Google Doodle menampilkan wajah musisi kenamaan Indonesia Didi Kempot yang juga dikenal sebagai “Bapak Patah Hati” pada Minggu (26/2).
Lewat keterangannya, Google menyebut alasan mereka menampilkan Didi Kempot karena penyanyi bernama asli Didik Prasetyo itu mendapat penghargaan Billboard Indonesia Lifetime Achievement Award pada 26 Februari 2020.
“Doodle hari ini merayakan musisi Indonesia Didi Kempot yang dikenal sebagai ‘Godfather of Broken Hearts’ karena telah menulis lebih dari 700 lagu campursari sedih dalam bahasa Jawa selama 30 tahun karirnya,” tulis pernyataan Google yang dikutip Minggu (26/2).
Didi Kempot lahir pada Desember 1966. Ia dibesarkan dalam keluarga seniman. Ayah dan kakaknya adalah seorang pelawak dan ibunya adalah seorang penyanyi tradisional Jawa.
Di usia 18 tahun, Didi Kempot dan kawan-kawan membentuk grup band jalanan bernama Kumpulan Penyanyi Trotoar. Mereka mulai mencari nafkah.
Selama lebih dari dua dekade, penyanyi kelas dunia ini telah tampil di jalanan Surakarta dan Jakarta. Tak hanya itu, Kelompok Pengamen Trotoar kemudian menjadi tempat ia mendapatkan marga terkenalnya “Kempot”.

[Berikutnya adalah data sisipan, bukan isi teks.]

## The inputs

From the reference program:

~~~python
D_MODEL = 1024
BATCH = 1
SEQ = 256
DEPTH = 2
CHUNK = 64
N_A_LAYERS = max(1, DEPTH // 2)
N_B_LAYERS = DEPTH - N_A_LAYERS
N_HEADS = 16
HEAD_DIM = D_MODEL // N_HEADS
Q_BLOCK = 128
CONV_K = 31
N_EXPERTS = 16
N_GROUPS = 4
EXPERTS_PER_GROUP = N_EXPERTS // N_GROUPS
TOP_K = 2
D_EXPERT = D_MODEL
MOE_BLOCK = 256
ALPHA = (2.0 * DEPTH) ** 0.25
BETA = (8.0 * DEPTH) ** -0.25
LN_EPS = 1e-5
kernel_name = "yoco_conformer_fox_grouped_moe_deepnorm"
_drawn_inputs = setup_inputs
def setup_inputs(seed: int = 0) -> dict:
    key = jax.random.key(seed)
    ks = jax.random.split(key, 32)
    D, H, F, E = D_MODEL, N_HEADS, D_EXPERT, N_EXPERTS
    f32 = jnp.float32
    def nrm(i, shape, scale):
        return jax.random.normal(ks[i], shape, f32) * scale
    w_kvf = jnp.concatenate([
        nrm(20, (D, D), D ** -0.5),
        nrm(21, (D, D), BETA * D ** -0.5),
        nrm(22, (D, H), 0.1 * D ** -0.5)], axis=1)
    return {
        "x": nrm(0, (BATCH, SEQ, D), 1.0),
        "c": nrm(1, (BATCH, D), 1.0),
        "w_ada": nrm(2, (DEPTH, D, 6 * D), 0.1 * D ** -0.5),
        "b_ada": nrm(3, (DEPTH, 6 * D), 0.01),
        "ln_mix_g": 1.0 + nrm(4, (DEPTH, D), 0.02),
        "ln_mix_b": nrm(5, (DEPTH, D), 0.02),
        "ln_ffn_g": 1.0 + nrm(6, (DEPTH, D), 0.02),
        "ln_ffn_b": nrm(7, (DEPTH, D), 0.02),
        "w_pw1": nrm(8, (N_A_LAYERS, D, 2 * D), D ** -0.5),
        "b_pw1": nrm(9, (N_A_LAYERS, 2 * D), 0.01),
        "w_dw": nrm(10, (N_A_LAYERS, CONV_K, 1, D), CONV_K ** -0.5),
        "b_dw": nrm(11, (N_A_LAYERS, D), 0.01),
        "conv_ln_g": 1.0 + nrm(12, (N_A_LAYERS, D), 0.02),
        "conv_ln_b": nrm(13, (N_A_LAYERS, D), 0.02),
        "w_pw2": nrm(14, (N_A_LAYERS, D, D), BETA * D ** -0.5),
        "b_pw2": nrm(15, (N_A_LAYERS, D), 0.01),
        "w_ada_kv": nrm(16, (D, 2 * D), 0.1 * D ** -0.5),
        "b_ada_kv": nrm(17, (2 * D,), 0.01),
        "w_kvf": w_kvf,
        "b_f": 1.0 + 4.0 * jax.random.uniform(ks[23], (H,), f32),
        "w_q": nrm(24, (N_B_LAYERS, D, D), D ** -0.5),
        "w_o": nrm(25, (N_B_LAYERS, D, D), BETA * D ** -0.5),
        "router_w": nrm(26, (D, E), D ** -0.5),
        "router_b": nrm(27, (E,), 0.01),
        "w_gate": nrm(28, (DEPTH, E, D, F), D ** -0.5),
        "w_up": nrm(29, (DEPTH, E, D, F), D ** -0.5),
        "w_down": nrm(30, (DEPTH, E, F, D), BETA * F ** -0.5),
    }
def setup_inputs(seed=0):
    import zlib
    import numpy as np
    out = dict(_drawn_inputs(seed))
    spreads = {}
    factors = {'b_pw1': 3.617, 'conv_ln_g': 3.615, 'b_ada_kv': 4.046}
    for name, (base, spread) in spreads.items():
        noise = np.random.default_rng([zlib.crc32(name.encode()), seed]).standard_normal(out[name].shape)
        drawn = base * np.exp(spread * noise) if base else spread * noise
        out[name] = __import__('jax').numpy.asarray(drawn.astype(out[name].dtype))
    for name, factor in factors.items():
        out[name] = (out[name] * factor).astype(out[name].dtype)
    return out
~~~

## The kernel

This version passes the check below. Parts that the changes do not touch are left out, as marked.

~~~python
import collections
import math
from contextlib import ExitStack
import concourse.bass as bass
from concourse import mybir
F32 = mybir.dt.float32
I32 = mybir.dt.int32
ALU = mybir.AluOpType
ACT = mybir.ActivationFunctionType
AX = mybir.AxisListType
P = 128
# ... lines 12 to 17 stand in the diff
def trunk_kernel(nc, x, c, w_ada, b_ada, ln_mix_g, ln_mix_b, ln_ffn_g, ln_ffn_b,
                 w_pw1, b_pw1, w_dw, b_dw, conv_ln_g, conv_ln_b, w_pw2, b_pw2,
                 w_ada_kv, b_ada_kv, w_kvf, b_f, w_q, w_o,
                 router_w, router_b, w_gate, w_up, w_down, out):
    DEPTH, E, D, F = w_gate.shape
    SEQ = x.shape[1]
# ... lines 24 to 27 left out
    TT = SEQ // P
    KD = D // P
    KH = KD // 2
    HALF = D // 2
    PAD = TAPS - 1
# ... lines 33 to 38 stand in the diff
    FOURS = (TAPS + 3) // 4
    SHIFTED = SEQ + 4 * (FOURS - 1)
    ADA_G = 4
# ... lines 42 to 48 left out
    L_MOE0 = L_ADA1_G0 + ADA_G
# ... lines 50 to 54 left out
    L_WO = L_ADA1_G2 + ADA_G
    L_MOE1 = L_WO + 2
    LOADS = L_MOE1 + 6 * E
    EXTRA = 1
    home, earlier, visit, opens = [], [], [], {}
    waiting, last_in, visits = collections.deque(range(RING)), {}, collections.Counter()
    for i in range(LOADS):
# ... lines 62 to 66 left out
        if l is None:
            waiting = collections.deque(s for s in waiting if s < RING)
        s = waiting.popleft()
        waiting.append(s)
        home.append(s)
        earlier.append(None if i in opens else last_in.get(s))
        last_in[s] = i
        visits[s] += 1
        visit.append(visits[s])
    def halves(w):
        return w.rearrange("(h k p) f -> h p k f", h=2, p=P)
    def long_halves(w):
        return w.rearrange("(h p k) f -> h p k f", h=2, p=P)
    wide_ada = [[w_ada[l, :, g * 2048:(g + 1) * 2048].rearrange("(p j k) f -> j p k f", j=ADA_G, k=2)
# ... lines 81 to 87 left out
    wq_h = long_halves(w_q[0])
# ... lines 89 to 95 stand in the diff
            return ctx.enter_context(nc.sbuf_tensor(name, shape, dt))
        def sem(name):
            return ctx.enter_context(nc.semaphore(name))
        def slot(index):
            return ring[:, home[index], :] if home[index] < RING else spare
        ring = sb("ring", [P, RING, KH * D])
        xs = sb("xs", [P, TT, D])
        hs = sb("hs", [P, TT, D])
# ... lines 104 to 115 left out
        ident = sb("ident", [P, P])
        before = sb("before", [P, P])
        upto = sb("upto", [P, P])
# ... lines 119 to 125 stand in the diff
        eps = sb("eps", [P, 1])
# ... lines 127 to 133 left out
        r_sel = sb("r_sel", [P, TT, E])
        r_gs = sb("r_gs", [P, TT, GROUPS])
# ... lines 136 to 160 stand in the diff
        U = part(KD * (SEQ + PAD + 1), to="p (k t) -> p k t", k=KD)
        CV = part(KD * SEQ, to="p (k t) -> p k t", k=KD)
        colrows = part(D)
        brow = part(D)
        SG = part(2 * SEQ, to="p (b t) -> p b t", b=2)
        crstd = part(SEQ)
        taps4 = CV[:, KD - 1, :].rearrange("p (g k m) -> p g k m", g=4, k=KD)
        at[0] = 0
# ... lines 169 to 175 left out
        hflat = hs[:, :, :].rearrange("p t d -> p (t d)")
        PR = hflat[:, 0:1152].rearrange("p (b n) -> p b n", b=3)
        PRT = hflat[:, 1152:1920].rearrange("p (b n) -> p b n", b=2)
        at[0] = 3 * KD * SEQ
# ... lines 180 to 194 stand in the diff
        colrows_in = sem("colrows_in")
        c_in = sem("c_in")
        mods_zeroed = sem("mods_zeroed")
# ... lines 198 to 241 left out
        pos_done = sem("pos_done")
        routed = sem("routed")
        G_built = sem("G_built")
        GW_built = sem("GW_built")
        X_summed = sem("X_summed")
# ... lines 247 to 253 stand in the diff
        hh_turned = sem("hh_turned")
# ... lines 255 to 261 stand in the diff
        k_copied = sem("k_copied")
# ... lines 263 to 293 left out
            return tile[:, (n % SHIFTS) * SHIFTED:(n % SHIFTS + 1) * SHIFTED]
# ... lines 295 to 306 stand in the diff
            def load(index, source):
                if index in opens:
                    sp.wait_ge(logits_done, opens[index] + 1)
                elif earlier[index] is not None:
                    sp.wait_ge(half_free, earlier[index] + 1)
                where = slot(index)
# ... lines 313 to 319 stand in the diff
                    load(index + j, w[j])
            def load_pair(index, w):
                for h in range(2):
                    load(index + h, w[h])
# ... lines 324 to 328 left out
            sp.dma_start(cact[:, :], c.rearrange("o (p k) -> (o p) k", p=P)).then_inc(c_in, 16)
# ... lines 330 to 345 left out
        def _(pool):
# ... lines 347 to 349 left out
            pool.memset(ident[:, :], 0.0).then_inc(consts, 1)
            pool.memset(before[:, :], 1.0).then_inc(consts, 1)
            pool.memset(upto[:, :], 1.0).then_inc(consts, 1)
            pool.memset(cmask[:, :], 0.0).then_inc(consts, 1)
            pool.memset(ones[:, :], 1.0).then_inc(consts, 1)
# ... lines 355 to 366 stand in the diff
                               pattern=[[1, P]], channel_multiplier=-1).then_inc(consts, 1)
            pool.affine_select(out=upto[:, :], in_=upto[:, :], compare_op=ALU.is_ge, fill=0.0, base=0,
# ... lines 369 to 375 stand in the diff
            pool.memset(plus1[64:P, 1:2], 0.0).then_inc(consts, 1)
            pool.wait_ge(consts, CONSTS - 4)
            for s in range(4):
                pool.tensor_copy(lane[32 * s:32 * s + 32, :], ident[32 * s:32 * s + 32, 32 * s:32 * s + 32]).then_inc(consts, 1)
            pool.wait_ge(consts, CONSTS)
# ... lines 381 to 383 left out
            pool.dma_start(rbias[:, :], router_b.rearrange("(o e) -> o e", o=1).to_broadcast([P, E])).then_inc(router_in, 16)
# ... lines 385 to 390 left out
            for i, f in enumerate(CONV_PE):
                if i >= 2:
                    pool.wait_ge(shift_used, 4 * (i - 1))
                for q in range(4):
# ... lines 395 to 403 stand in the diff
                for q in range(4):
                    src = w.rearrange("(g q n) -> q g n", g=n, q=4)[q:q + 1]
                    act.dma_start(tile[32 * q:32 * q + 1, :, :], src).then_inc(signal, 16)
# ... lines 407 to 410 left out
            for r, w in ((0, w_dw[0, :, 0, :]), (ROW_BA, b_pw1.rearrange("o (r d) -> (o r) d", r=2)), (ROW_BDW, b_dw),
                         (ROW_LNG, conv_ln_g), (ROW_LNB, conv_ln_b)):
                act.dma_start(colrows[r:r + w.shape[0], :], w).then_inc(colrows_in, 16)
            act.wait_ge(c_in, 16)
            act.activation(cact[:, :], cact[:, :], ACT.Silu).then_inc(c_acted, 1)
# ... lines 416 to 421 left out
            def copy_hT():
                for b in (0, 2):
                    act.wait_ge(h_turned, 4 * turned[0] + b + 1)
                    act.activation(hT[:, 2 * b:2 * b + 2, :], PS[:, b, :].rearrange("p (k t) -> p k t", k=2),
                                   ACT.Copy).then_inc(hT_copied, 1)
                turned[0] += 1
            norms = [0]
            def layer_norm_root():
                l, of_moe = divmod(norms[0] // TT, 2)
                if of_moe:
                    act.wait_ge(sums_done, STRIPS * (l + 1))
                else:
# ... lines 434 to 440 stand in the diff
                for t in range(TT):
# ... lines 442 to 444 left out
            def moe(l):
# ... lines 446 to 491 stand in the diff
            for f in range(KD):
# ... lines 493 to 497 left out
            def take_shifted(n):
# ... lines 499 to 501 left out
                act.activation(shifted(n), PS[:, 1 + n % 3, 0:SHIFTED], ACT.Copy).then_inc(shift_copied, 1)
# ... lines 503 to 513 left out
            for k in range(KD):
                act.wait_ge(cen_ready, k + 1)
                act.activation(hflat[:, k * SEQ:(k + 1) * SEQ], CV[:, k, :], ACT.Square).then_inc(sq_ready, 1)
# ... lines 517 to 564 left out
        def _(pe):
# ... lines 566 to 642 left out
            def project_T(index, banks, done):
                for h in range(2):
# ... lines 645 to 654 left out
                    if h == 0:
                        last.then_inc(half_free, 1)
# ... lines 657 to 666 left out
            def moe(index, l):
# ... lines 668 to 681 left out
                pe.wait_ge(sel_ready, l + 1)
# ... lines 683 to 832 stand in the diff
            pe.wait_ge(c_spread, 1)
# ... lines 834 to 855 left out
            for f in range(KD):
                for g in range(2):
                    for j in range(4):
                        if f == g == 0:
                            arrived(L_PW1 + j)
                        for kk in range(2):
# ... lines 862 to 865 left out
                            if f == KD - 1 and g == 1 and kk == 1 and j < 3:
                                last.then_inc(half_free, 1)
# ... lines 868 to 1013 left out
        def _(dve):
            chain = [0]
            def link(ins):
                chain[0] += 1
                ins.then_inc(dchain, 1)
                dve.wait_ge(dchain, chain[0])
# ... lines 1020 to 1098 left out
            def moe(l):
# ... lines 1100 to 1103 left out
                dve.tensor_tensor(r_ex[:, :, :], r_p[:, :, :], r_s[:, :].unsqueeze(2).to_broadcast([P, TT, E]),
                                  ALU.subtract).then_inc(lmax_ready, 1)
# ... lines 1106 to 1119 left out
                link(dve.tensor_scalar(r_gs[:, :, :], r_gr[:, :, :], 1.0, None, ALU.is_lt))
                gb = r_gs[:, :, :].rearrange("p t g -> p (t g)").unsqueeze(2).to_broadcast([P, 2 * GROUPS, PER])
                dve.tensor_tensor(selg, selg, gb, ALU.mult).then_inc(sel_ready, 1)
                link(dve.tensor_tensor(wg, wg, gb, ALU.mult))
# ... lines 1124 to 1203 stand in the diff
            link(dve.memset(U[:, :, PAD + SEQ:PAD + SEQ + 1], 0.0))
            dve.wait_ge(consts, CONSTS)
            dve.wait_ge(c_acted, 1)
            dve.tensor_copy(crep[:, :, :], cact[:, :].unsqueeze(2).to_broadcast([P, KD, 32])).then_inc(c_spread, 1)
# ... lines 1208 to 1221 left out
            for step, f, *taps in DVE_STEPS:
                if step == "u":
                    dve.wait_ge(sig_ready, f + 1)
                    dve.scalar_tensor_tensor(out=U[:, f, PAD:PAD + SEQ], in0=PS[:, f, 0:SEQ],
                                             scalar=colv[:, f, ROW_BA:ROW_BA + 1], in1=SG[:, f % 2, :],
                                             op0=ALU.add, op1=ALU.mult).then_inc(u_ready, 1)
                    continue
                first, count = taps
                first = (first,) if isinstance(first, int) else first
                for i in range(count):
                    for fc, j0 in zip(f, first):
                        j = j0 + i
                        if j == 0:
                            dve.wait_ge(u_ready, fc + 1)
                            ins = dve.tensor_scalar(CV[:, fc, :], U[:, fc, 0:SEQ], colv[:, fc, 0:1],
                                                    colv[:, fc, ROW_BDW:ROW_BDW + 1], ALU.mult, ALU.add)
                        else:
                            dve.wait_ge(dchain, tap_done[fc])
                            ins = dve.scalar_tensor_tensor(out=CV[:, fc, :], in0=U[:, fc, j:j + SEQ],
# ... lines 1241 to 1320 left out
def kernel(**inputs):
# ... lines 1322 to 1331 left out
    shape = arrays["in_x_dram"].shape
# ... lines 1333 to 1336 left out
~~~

Meskipun tidak punya uang, dia menulis dan membawakan beberapa lagunya yang paling terkenal, termasuk “We Cen Yu”, “Cidro”, “Moblong-Moblong”, dan “Podo Pintere”.
Setelah seharian berputar-putar, Didi kerap begadang untuk merekam lagu-lagunya di kaset kosong. Meski sebagian besar kaset yang dikirim ke studio rekaman tidak membuahkan hasil, Didi tak pernah menyerah pada mimpinya.
Didi Kempot akhirnya sukses besar pada tahun 1989 dan menandatangani kontrak dengan label musik. Single hit pertama Cidro menjadi sangat populer di Belanda dan Suriname, dua negara dengan diaspora Jawa yang besar. Hal ini pula yang membuka jalan bagi musik campursari untuk menembus pasar mainstream.
Ketika Didi Kempot melakukan perjalanan ke Belanda untuk tampil pada tahun 1993, dia kewalahan melihat para penggemar telah menghafal lirik lagunya. Dia melanjutkan untuk merilis sepuluh album lagi di Belanda dan Suriname.
Beberapa tahun terakhir, musik campursari Didi Kempot mengalami kebangkitan popularitas di kalangan generasi muda. Lagu-lagunya terus menyentuh hati orang-orang romantis yang putus asa di seluruh dunia.
Selera Musik Gen Z
Sementara itu, musik pop tampaknya kurang populer di kalangan Gen Z. Menurut survei Global Web Index (GWI), hanya 23% kelompok responden berusia 16-24 tahun yang menyukai genre pop.
Mayoritas responden Gen Z justru lebih menyukai musik hip-hop atau rap, dengan persentase 31%. Lalu ada 29% yang menyukai musik 90-an, 27% musik rock, dan 23% musik 2000-an.
GWI menemukan bahwa selera musik Gen Z berbeda dengan kelompok responden yang lebih tua.
“Kelompok responden yang berusia di atas 24 tahun terjebak pada musik tahun 80-an atau 90-an,” ujar GWI dalam laporan The Global Media Landscape yang dirilis pada November 2022.